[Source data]
>>>

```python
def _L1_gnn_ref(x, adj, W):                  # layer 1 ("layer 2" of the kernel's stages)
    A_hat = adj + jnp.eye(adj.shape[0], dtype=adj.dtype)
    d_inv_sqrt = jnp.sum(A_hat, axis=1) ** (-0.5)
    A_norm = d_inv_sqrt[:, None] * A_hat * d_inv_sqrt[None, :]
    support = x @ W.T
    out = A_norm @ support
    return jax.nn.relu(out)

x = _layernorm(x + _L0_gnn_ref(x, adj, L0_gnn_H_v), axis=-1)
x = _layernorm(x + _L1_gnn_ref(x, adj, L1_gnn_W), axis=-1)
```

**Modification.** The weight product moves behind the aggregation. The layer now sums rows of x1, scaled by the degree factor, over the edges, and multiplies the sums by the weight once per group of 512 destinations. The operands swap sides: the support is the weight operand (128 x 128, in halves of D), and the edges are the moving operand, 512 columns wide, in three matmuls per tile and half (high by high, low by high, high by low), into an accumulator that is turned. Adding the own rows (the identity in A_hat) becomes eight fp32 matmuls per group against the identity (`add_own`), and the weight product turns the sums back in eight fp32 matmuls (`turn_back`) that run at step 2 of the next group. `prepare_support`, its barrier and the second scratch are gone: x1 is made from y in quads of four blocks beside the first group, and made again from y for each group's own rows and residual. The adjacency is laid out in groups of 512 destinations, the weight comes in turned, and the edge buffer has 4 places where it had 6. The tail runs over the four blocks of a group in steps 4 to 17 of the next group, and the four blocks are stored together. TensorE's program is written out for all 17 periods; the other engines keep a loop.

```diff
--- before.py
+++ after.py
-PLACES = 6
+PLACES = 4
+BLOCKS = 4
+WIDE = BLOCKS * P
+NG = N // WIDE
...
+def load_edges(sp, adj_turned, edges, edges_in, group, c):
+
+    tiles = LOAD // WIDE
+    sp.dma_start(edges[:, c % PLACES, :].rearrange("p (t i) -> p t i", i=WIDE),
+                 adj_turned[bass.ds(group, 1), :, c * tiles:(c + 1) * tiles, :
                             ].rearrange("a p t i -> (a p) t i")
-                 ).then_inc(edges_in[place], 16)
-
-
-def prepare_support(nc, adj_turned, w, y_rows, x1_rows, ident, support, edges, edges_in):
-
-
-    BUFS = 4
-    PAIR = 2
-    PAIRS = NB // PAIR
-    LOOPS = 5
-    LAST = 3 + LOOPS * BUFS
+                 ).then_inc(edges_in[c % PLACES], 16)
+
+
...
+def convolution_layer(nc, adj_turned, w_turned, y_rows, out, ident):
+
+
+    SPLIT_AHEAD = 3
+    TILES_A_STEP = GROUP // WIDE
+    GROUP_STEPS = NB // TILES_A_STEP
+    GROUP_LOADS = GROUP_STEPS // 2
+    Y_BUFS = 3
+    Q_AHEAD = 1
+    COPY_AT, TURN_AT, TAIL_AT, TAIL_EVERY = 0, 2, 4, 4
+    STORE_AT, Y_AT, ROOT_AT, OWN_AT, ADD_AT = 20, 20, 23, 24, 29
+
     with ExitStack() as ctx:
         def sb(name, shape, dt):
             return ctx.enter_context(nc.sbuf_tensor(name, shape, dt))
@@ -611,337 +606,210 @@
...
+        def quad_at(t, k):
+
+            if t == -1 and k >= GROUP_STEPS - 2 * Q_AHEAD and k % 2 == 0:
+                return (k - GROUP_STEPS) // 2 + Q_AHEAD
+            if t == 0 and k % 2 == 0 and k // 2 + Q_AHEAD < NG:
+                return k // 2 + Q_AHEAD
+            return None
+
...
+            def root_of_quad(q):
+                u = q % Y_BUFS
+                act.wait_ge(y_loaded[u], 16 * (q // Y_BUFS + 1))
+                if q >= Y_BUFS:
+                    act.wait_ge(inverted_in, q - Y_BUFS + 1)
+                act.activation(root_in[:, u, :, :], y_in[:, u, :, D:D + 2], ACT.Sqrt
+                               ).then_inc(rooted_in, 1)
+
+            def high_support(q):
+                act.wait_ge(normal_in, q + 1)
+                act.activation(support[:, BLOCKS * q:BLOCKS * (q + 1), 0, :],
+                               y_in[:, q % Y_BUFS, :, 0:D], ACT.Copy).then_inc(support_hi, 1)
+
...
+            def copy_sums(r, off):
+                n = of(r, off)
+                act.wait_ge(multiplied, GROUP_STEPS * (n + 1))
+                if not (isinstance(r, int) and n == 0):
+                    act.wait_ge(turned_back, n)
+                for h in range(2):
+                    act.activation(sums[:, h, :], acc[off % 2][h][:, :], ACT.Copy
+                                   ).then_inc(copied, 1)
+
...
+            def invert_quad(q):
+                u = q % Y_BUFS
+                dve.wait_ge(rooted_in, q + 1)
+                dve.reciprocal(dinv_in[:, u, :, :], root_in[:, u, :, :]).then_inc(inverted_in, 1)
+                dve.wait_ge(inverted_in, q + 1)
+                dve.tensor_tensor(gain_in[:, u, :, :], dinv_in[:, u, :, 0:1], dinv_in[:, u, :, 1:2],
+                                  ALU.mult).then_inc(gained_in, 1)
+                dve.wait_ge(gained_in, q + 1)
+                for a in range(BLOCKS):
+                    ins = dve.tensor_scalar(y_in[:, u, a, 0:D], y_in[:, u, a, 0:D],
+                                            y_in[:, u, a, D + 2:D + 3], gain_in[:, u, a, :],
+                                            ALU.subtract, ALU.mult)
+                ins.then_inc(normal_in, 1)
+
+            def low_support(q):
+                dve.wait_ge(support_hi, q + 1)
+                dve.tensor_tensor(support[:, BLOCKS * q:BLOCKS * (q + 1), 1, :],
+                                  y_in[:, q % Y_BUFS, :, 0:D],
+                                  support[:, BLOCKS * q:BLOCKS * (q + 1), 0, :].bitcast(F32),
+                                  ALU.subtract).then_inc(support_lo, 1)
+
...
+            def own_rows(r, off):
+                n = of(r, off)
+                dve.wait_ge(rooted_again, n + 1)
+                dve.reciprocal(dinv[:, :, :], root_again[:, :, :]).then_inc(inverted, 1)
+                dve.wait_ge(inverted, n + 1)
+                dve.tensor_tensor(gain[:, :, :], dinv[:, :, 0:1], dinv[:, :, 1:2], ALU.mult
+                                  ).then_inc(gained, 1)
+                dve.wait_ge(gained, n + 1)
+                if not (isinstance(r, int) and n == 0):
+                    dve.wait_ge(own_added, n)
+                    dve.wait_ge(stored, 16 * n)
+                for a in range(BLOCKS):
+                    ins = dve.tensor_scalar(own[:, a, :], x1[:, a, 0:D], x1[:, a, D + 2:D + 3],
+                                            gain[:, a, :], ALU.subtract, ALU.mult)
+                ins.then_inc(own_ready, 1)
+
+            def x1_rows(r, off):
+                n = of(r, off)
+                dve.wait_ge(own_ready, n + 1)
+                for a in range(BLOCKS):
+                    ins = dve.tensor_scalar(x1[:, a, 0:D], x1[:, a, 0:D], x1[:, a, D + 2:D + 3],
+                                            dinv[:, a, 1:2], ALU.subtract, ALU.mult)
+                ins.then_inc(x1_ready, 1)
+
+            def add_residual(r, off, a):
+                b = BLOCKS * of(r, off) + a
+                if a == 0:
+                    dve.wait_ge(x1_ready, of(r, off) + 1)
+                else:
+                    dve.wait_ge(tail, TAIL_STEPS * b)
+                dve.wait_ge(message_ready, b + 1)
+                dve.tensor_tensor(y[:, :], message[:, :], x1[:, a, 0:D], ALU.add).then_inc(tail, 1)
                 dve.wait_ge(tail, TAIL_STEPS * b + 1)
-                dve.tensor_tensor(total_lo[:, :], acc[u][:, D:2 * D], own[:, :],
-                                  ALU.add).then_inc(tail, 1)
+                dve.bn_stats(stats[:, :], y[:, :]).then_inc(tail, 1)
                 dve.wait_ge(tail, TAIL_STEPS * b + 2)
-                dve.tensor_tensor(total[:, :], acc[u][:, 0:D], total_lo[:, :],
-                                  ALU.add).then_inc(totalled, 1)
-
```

<<<

■ **Exercise brief**
Return each line in the records that holds the string "None".

■ **Solution for this task**
    A_norm = d_inv_sqrt[:, None] * A_hat * d_inv_sqrt[None, :]
+            return None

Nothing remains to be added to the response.